Chef Alon Gontowski works on a chocolate dessert that must include vermicelli noodles and spicy tamarind candy on the second season of Food Network’s Sweet Genius.
Chef Alon Gontowski works on a chocolate dessert that must include vermicelli noodles and spicy tamarind candy on the second season of Food Network’s Sweet Genius.
Published April 5, 2012

Food Network's Sweet Genius airs at 10 tonight. Master pastry chef and host Ron Ben-Israel puts four competing pastry chefs through their paces in three rounds of challenges before crowning the genius in question and doling out the $10,000 cash prize.
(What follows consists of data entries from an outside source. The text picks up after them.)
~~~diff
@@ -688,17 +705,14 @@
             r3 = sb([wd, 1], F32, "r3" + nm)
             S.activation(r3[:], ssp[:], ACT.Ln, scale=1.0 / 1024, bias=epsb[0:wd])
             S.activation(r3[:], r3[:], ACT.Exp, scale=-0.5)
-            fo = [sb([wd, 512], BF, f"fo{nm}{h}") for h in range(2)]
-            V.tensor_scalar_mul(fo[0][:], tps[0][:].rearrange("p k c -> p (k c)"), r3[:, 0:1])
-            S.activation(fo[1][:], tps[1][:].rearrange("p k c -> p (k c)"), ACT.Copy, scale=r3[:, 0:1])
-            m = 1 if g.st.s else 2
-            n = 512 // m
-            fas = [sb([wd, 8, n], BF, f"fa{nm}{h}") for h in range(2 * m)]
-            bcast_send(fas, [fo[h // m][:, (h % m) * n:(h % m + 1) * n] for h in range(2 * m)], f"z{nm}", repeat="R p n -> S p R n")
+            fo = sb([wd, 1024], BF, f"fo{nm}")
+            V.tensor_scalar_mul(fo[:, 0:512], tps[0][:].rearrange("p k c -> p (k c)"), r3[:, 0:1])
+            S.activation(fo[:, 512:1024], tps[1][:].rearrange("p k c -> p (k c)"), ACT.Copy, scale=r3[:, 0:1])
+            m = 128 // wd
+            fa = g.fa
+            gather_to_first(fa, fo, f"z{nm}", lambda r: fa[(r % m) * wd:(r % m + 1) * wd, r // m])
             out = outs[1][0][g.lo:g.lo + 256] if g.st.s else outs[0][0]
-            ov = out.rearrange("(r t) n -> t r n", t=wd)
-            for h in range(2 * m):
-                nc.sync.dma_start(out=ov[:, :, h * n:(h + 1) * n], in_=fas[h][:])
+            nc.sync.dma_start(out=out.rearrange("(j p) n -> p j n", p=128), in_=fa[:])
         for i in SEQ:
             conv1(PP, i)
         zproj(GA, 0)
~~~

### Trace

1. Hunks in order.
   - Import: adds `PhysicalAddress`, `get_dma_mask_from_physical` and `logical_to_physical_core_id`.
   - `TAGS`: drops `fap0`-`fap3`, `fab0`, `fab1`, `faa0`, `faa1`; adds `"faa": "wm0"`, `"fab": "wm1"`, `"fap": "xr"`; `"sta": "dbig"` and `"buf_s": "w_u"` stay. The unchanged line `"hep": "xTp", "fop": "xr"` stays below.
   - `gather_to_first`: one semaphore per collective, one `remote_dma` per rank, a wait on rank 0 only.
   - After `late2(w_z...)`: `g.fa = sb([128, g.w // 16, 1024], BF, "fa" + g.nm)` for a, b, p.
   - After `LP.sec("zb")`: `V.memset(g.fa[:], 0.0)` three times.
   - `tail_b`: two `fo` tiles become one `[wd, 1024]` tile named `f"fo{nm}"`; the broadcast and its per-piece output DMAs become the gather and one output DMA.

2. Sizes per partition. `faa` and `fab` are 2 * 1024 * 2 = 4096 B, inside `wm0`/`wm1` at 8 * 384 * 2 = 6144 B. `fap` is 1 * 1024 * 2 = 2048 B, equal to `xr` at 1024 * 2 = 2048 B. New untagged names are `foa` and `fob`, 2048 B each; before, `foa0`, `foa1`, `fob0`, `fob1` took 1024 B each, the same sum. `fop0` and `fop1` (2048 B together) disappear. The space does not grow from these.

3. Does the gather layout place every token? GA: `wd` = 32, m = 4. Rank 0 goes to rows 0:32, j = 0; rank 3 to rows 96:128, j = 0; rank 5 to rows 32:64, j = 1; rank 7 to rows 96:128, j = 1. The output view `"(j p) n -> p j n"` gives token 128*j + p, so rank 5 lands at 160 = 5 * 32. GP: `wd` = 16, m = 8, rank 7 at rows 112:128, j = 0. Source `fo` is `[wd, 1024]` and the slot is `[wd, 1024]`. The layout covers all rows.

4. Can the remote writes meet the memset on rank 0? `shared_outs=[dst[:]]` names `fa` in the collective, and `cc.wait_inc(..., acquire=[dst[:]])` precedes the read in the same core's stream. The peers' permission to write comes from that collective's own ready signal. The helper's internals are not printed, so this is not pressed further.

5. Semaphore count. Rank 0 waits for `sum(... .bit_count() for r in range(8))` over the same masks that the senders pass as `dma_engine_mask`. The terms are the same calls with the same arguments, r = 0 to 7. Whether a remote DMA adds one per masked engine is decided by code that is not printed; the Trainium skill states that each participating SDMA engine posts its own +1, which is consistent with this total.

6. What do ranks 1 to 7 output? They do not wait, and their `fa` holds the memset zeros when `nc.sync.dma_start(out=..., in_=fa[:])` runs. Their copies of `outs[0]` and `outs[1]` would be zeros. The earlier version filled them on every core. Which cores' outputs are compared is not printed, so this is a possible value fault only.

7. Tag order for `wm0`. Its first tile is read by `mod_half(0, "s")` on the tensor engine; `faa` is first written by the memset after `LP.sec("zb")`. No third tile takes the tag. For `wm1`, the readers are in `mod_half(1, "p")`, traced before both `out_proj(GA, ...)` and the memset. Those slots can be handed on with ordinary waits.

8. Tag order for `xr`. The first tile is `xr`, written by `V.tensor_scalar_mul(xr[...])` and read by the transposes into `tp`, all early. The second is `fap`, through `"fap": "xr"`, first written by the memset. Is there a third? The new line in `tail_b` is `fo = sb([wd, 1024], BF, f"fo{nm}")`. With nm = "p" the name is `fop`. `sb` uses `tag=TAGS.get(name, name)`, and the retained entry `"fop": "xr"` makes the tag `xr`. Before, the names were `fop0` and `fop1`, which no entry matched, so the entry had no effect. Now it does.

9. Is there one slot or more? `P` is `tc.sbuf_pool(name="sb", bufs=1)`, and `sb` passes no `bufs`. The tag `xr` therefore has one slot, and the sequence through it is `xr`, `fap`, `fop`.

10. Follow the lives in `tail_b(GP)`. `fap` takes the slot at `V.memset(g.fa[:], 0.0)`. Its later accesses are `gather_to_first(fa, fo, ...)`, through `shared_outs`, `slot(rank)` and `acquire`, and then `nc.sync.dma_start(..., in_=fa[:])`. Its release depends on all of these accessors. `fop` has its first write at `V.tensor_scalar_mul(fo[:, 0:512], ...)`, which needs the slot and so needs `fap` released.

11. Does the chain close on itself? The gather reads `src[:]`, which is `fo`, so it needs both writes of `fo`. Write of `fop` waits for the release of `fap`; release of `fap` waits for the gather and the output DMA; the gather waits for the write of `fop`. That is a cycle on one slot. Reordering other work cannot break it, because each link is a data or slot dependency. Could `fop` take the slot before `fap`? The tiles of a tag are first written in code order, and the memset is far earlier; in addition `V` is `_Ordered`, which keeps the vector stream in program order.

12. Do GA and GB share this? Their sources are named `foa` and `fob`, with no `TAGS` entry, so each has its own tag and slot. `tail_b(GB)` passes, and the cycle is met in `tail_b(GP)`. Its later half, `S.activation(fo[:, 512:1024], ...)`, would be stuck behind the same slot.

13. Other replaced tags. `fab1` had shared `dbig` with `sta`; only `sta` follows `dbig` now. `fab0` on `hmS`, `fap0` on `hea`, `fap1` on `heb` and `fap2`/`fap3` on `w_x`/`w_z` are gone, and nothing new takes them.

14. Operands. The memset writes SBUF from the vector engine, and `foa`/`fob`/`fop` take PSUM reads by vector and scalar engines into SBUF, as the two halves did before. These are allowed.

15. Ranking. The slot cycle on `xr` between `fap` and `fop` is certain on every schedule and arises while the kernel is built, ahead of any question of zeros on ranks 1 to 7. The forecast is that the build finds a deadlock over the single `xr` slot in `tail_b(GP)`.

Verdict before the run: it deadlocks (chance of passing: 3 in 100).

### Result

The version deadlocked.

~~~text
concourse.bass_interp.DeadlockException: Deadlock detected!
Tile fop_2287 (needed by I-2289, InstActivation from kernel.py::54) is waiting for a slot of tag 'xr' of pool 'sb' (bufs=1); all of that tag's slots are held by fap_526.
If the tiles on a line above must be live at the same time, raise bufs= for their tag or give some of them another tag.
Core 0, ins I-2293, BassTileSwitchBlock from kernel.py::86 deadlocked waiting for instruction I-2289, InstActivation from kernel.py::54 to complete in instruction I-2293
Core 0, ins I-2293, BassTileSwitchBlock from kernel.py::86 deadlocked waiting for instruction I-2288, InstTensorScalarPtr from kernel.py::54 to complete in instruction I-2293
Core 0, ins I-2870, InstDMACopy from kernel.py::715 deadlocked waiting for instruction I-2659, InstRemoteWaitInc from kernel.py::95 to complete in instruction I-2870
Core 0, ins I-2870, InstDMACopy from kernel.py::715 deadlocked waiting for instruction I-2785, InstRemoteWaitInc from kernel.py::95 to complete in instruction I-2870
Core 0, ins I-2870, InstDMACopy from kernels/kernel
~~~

Tampa pastry chef Alon Gontowski isn't allowed to say much more than that. We know that his gig as a contestant on the show's second season included ingredients like vermicelli noodles and spicy tamarind candy; pomelos and honeycombs, and coquito nuts and watermelon. Oh, and a cotton candy machine. He let slip that this was his favorite "toy" on the set, one he wouldn't mind having in his role as pastry chef at the Seminole Hard Rock Tampa.

Gontowski says five years at the Hard Rock prepared him for the challenge.
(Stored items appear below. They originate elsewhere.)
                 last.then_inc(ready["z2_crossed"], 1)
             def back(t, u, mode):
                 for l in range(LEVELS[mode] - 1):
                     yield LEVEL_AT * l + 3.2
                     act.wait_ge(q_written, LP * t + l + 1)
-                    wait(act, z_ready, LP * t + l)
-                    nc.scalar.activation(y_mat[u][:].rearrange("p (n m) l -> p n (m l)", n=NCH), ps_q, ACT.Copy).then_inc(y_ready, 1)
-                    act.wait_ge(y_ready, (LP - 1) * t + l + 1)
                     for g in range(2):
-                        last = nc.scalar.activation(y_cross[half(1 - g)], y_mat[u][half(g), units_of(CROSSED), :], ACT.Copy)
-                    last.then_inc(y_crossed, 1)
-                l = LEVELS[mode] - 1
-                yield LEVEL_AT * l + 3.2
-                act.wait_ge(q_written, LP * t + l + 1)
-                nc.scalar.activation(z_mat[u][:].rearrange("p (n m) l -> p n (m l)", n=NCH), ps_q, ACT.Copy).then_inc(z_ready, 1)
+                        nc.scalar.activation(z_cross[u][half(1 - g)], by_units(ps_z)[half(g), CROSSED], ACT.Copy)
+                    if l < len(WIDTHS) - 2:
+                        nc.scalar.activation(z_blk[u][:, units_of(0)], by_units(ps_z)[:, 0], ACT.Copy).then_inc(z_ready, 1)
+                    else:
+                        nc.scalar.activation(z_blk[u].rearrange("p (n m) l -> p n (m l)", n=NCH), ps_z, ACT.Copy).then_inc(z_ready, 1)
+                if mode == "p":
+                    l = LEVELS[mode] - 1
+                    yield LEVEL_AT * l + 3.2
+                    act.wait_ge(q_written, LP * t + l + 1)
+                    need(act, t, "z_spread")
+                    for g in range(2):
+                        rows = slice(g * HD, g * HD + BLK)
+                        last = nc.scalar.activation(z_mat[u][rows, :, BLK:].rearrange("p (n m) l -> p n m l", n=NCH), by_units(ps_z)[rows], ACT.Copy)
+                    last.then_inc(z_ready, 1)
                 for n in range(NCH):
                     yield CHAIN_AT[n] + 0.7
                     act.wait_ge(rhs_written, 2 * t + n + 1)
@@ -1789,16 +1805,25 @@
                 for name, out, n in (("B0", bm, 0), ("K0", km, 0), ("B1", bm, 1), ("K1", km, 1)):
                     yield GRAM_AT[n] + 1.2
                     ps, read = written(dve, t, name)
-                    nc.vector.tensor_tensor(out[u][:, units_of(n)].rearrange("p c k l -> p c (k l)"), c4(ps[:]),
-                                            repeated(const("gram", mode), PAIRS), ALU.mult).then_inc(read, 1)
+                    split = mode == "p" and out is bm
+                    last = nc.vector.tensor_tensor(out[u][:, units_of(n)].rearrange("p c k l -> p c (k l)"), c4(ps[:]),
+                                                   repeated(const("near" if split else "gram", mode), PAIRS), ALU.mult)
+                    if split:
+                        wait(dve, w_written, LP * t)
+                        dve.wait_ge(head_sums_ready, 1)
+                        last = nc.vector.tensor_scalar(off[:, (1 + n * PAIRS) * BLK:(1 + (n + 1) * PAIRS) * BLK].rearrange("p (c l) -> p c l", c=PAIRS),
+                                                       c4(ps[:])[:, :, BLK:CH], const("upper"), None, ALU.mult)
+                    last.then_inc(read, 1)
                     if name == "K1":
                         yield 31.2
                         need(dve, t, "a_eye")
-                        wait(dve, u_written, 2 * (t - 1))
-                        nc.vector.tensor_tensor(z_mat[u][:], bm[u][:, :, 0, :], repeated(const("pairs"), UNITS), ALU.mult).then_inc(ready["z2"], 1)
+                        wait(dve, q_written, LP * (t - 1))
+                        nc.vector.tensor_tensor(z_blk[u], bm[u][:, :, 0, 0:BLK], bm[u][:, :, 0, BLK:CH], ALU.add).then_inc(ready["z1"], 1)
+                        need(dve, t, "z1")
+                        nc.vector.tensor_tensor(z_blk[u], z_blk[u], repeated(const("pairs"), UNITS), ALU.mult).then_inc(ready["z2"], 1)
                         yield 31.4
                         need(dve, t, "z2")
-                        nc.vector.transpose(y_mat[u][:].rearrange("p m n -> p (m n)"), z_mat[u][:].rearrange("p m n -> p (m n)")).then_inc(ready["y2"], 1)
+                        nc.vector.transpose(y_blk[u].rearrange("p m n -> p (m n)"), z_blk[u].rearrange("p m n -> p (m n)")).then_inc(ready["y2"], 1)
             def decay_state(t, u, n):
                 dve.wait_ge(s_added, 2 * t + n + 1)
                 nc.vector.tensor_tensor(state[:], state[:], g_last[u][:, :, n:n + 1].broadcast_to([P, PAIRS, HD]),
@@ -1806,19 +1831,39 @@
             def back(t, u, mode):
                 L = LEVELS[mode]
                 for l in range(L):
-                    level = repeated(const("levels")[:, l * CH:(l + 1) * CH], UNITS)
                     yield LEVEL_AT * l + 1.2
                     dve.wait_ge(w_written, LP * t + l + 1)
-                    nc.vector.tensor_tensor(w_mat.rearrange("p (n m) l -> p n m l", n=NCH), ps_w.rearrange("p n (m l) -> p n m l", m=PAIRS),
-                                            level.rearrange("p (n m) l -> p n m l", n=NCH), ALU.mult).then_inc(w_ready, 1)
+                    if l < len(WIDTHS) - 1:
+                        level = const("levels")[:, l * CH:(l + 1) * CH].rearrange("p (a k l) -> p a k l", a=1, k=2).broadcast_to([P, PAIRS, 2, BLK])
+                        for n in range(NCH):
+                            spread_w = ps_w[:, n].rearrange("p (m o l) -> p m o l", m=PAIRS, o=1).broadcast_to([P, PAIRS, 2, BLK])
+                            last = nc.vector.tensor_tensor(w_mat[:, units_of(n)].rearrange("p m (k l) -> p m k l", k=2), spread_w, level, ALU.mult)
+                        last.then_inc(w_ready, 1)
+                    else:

"Being in the casino 24/7, things happen: You can run out of something and then have a VIP coming in unexpectedly. It's about how to use your resources and react accordingly," he explains. "And there's a higher risk with pastry than with regular cooking. You can correct as you go with cooking — pastry is a lot of chemistry and you have to have a greater number of things committed to memory."
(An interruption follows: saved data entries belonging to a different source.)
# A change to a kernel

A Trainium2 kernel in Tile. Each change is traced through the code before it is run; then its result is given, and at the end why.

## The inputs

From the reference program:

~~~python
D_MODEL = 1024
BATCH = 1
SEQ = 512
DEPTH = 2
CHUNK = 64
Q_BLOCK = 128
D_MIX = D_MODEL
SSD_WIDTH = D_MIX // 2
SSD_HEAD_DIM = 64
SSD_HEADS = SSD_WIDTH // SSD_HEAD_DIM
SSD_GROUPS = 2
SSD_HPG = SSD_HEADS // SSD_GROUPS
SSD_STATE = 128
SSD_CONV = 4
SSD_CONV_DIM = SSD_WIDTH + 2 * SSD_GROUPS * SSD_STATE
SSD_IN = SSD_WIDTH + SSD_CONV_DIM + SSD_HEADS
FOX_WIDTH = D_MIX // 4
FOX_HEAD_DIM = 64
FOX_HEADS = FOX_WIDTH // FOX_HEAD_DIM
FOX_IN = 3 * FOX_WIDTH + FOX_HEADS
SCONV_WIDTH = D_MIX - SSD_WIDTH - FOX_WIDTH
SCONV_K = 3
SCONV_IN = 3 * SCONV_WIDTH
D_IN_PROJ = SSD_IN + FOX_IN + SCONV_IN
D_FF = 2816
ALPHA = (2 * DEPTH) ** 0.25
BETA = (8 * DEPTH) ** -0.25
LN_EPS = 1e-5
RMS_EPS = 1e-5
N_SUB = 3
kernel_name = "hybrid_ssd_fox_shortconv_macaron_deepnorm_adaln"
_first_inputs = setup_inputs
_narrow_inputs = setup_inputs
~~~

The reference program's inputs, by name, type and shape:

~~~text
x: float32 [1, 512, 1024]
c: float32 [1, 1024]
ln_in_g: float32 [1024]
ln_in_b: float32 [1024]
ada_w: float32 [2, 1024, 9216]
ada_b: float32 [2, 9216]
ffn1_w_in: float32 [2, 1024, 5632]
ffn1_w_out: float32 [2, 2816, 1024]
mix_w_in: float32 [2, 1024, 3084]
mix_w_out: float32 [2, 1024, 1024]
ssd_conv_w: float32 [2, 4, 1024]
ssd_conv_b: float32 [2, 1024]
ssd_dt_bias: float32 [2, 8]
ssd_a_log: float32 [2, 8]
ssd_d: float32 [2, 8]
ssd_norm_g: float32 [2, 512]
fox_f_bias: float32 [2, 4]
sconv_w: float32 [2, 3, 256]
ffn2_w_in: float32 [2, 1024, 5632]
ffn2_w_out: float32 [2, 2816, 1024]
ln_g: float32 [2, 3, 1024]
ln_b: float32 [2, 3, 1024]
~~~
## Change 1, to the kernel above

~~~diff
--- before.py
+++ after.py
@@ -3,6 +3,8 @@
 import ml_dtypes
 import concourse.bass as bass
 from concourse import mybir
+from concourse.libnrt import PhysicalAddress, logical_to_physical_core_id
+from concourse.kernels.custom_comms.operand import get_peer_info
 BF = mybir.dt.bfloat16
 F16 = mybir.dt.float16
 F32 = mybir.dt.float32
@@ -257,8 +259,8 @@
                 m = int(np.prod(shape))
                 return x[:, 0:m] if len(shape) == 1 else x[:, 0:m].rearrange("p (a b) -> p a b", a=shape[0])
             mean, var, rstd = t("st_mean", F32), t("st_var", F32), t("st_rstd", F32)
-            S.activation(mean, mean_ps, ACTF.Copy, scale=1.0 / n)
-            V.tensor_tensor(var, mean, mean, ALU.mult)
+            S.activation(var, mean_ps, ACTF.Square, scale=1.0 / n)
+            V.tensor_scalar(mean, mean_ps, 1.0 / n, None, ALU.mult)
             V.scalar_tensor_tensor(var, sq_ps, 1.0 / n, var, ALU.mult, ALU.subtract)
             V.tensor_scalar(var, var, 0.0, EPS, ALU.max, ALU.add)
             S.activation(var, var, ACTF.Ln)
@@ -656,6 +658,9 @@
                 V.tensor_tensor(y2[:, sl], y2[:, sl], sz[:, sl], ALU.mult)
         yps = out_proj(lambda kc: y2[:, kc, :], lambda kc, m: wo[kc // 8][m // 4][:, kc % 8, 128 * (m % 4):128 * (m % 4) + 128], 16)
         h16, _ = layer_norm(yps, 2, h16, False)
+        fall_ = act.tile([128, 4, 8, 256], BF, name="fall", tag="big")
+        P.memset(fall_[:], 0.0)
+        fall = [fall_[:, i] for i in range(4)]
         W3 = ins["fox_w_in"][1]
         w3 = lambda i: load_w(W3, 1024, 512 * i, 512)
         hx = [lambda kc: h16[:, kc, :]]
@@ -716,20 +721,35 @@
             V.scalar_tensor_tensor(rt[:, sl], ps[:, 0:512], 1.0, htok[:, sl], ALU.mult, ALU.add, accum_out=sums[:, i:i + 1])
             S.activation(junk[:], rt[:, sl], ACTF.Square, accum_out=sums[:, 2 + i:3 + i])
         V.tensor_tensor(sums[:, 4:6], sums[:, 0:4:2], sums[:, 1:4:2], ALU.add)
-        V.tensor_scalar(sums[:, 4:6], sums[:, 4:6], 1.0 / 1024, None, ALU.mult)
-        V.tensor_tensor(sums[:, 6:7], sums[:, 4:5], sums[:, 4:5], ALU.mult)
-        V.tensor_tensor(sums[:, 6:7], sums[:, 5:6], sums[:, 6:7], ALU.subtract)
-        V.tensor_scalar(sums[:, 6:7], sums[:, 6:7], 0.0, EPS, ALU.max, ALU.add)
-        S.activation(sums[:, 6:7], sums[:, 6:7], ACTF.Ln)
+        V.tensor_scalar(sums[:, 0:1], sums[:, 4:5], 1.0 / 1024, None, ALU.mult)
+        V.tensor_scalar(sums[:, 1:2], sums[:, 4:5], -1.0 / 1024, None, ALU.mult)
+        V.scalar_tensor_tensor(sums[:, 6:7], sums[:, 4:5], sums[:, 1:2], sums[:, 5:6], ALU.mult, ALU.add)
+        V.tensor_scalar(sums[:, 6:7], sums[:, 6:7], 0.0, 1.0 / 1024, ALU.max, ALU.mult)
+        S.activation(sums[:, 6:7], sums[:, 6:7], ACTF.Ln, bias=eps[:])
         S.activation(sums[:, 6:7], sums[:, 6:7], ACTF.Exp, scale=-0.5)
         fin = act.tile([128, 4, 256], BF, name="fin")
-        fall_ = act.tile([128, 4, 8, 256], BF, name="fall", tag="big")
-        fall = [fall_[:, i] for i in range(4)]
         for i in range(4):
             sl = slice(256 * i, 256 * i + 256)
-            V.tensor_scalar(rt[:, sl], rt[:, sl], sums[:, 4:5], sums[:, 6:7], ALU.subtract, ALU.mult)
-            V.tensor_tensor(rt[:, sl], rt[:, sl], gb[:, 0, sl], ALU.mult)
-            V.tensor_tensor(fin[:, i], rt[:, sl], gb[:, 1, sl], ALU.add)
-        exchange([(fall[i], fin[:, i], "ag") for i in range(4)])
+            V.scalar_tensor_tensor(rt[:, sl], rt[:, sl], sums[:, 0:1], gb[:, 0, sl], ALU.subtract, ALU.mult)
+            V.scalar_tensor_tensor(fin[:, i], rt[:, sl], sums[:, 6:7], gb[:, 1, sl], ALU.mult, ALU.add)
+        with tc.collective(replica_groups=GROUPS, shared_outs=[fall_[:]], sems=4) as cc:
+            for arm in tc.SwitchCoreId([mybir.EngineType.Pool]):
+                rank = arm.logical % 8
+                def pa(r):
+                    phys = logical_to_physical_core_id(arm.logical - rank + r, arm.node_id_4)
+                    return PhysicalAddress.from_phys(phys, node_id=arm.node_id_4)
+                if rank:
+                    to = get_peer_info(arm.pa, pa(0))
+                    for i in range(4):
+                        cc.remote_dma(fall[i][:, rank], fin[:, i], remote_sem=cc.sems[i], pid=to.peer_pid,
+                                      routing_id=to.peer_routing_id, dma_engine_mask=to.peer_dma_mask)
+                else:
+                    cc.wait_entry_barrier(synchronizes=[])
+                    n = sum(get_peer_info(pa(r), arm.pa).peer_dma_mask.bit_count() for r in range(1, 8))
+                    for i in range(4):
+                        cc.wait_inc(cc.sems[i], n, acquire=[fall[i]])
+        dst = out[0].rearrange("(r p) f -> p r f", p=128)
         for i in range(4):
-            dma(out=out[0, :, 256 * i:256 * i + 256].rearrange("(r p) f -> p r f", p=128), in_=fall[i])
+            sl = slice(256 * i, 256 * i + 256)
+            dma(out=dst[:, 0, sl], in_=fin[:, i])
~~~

No written recipes, no lucky whisk from home. Just equal parts sugar and adrenaline, blended expertly to annihilate the competition.

"There was a wide variety of talent in my fellow competitors. There was a very technical person and a couple of the other contestants were more like cake decorators," explains Gontowski. "We all got along, but demeanors change as the pressure mounts. People get their game face on."

Gontowski is known for retooling a Home Depot spray painter to paint confections with a mixture of chocolate and cocoa butter. Was this a technique that took him to sweet victory?

He demurs, saying enigmatically, "The bigger risk you're willing to take, the harder you can fall."